Art hipsters rejoice: someone has finally designed a digital camera without a screen or viewfinder:
Designer Sungwoo Park's prototype Eazzzy! camera consists of a USB stick with a lens and one button, and offers "the feeling of not knowing how your shots turned out à la analog film" with the convenience of USB transfer; not to mention a groovily ironic, retro-styled shape in several bright colours. And you can undoubtedly expect the images to turn out fashionably lo-fi, as you'd get that with anything of that size.
Though I wonder if it'd be just standard cameraphone lo-fi or whether they'd put an artfully crappy lens on the thing (as with cult film cameras such as the Lomo and Diana). They could, of course, program the firmware to oversaturate the colours, or overexpose the centre of the image and vignette the edges, though that would run against the cult of authenticity from which the lo-fi fad stems, thus being the photographic equivalent of alternative rock recorded for major labels in expensive studios, with special ProTools plug-ins thrown in to make it sound grungier.)
(via Engadget) Share
There is now a 39-megapixel digital camera on the market. You read that right; 39 megapixels, which would be about 7,212 by 5,408 pixels. The Phase One P45 can also boast a maximum frame rate of 35 frames per second; whether you'd end up using it is another matter, as its image files, weighing in at 117Mb, would pretty quickly fill up even the largest CompactFlash card. Though the existence of cameras of such a high resolution should bring light field photography somewhat closer to practicality.

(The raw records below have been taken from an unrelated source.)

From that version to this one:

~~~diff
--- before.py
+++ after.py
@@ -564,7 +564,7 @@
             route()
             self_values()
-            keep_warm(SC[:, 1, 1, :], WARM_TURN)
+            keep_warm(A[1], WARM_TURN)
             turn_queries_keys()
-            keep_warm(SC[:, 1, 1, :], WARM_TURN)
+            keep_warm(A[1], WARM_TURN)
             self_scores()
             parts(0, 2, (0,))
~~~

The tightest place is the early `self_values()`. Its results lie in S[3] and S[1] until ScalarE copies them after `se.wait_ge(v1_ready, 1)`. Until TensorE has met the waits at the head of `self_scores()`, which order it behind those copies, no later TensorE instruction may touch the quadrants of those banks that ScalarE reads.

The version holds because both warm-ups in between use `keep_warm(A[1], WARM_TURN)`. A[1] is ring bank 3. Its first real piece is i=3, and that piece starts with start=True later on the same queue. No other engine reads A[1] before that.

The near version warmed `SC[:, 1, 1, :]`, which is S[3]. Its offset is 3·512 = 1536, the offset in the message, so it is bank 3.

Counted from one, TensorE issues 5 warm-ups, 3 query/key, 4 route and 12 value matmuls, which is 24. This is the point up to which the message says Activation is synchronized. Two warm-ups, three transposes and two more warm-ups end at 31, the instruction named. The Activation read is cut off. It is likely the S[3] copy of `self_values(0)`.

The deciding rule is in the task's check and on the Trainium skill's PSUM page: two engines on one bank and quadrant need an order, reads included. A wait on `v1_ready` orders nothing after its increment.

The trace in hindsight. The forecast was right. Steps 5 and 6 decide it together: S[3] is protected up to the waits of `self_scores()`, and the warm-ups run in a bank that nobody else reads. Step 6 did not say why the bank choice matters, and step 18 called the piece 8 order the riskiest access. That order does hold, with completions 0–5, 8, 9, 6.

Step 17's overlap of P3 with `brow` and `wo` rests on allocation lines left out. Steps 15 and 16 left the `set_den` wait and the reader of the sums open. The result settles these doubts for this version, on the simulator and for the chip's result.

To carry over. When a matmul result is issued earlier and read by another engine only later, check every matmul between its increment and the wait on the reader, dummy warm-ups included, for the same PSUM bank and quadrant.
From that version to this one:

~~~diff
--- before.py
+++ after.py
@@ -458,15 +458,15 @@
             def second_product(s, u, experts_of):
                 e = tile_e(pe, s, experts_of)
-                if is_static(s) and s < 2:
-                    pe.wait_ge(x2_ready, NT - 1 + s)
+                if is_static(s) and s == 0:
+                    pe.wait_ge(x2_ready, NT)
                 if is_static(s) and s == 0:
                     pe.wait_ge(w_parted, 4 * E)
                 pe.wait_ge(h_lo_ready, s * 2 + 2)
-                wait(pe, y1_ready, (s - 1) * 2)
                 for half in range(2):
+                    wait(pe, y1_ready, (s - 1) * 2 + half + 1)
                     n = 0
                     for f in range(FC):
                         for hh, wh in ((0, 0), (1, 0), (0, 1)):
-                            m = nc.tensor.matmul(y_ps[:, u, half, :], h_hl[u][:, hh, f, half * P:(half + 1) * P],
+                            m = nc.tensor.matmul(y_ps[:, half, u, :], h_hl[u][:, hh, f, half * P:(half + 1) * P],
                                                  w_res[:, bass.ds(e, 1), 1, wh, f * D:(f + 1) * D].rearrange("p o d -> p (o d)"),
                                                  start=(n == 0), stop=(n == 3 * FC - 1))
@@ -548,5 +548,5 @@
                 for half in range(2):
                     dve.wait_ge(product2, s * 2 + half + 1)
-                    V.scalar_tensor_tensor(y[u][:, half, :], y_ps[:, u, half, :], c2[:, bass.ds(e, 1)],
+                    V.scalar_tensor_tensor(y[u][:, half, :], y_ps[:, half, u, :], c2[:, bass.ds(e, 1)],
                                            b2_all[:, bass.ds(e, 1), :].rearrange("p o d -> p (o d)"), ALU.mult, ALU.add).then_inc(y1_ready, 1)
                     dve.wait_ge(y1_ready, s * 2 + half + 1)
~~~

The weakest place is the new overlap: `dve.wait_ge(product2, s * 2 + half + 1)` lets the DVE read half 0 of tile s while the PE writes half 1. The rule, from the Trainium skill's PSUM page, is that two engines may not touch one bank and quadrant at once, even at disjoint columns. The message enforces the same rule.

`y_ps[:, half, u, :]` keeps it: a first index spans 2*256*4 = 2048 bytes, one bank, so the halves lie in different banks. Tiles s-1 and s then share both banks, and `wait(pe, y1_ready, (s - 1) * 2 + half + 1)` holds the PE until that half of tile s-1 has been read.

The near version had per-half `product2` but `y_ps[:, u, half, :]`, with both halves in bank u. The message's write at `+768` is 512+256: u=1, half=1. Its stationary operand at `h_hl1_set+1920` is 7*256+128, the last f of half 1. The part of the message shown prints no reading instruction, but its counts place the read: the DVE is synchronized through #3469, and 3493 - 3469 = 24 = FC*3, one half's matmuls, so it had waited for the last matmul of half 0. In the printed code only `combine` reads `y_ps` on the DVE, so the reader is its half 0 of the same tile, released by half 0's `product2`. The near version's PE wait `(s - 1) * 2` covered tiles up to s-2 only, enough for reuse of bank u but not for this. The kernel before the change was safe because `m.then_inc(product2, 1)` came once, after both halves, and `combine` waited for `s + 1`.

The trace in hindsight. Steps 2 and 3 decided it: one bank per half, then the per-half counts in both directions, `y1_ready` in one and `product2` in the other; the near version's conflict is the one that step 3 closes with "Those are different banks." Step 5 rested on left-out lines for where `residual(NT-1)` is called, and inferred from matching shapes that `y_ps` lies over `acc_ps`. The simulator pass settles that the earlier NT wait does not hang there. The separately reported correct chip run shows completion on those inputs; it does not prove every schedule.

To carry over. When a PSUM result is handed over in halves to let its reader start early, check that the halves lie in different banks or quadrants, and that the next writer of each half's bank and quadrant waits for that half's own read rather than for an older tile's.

I wonder what its dynamic range, thermal noise resistance and low-light performance are like, though; the smaller the pixels are on a CCD, the less sensitive to light they would theoretically tend to be.
Scientists have developed a camera that takes pictures that can be refocussed afterward, by keeping track not only of the intensity of incoming light but of its angle as well.

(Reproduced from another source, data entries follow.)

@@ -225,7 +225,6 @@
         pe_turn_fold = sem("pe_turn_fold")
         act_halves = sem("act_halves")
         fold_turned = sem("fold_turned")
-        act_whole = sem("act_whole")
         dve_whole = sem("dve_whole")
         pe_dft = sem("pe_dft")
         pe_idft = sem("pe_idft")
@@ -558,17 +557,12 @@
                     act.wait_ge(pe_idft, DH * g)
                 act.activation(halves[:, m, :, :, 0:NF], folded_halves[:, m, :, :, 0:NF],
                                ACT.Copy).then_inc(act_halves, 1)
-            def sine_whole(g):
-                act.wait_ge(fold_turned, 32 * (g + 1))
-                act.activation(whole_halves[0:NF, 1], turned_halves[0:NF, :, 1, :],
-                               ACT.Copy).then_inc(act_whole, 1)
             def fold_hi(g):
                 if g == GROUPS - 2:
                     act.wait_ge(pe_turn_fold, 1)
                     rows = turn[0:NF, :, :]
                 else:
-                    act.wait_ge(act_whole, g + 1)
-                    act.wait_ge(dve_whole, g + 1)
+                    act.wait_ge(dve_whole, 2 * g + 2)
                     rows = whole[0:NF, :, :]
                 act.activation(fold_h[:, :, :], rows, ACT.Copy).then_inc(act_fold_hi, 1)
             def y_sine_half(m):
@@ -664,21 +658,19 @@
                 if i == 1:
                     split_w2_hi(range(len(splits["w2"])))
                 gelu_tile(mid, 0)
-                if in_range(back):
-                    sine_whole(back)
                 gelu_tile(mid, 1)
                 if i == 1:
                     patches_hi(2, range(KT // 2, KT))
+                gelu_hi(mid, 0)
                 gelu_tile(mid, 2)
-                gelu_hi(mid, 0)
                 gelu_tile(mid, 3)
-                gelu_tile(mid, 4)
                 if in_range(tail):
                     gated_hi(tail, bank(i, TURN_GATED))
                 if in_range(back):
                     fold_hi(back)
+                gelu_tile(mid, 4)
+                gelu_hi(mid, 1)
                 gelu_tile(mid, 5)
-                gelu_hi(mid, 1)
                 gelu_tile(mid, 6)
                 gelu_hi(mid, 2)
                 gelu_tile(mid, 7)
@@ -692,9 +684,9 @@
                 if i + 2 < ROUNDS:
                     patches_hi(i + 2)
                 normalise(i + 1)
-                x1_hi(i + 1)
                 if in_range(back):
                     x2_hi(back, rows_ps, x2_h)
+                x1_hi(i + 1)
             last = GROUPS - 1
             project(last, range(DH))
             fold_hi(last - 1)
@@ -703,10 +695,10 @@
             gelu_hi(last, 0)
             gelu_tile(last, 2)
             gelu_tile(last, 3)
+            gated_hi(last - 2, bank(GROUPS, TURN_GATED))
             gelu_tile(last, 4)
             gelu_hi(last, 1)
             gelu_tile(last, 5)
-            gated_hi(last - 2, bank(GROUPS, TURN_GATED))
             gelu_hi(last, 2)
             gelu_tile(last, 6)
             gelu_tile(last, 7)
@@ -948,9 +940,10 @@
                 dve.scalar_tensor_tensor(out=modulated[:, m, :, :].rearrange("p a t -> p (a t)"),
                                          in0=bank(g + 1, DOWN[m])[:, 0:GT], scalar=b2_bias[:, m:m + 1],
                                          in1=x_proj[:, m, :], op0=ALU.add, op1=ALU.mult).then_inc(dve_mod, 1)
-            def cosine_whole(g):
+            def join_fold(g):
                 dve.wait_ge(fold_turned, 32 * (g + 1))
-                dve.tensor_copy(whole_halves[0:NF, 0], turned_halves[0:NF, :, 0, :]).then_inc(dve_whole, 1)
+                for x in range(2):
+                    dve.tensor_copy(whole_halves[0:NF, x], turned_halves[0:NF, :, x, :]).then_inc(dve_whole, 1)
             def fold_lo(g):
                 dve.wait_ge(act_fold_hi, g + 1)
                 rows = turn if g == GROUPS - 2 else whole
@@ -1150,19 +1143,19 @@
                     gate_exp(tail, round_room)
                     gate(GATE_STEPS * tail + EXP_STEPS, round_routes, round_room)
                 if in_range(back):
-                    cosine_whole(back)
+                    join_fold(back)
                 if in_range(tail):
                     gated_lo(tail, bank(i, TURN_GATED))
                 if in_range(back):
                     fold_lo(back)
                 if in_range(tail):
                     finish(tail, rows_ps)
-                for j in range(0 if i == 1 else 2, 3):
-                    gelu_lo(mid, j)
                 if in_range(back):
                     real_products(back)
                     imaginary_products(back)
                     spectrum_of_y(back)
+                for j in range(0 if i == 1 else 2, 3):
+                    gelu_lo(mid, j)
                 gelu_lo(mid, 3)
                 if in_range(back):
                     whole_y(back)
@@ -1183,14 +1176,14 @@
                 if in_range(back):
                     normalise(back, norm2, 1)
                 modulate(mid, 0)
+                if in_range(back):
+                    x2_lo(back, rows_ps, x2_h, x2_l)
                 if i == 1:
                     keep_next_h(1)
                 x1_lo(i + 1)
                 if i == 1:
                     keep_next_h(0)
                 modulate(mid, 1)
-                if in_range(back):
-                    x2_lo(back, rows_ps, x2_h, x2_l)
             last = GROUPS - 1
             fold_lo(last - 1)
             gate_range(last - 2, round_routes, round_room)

Now, Pat Hanrahan and his team at Stanford University have figured out how to adjust the light rays after they have reached the camera. They inserted a sheet of 90,000 lenses, each just 125 micrometres across, between the camera's main lens and the image sensor. The angle of the light rays that strike each microlens is recorded, as well as the amount of light arriving along each ray. Software can then be used to adjust these values for each microlens to reconstruct what the image would have looked like if it had been properly focused. That also means any part of the image can be refocused - not just the main subject.The researchers' page on the "light field camera" includes papers and a gallery of refocusable images, and videos of focussing through a frozen moment. The examples look uncanny, as if splashes of water frozen in space were unbelievably intricate dioramas.
Applications of this technology include surveillance (where being able to change focus after the fact would often be useful) and motion photography; I imagine we may see this in films, music videos and ads soon enough as well.
Interesting technical factoid of the day, from this page: (via /.)
Did you know your 10D and 300D run DOS? That's right. Embedded in the camera is DataLight's ROM-DOS. In fact, if you use the right tool such as s10sh you can see that inside the camera is an A: and B: drive. On the A: drive reside command.com and autoexec.bat, and most interestingly, camera.exe.And this page has a tool for getting a shell on your camera, and gives a list of Canon camera models known to work with it. Unfortunately, I left the USB cable for my PowerShot G2 in Australia, so I can't try it out.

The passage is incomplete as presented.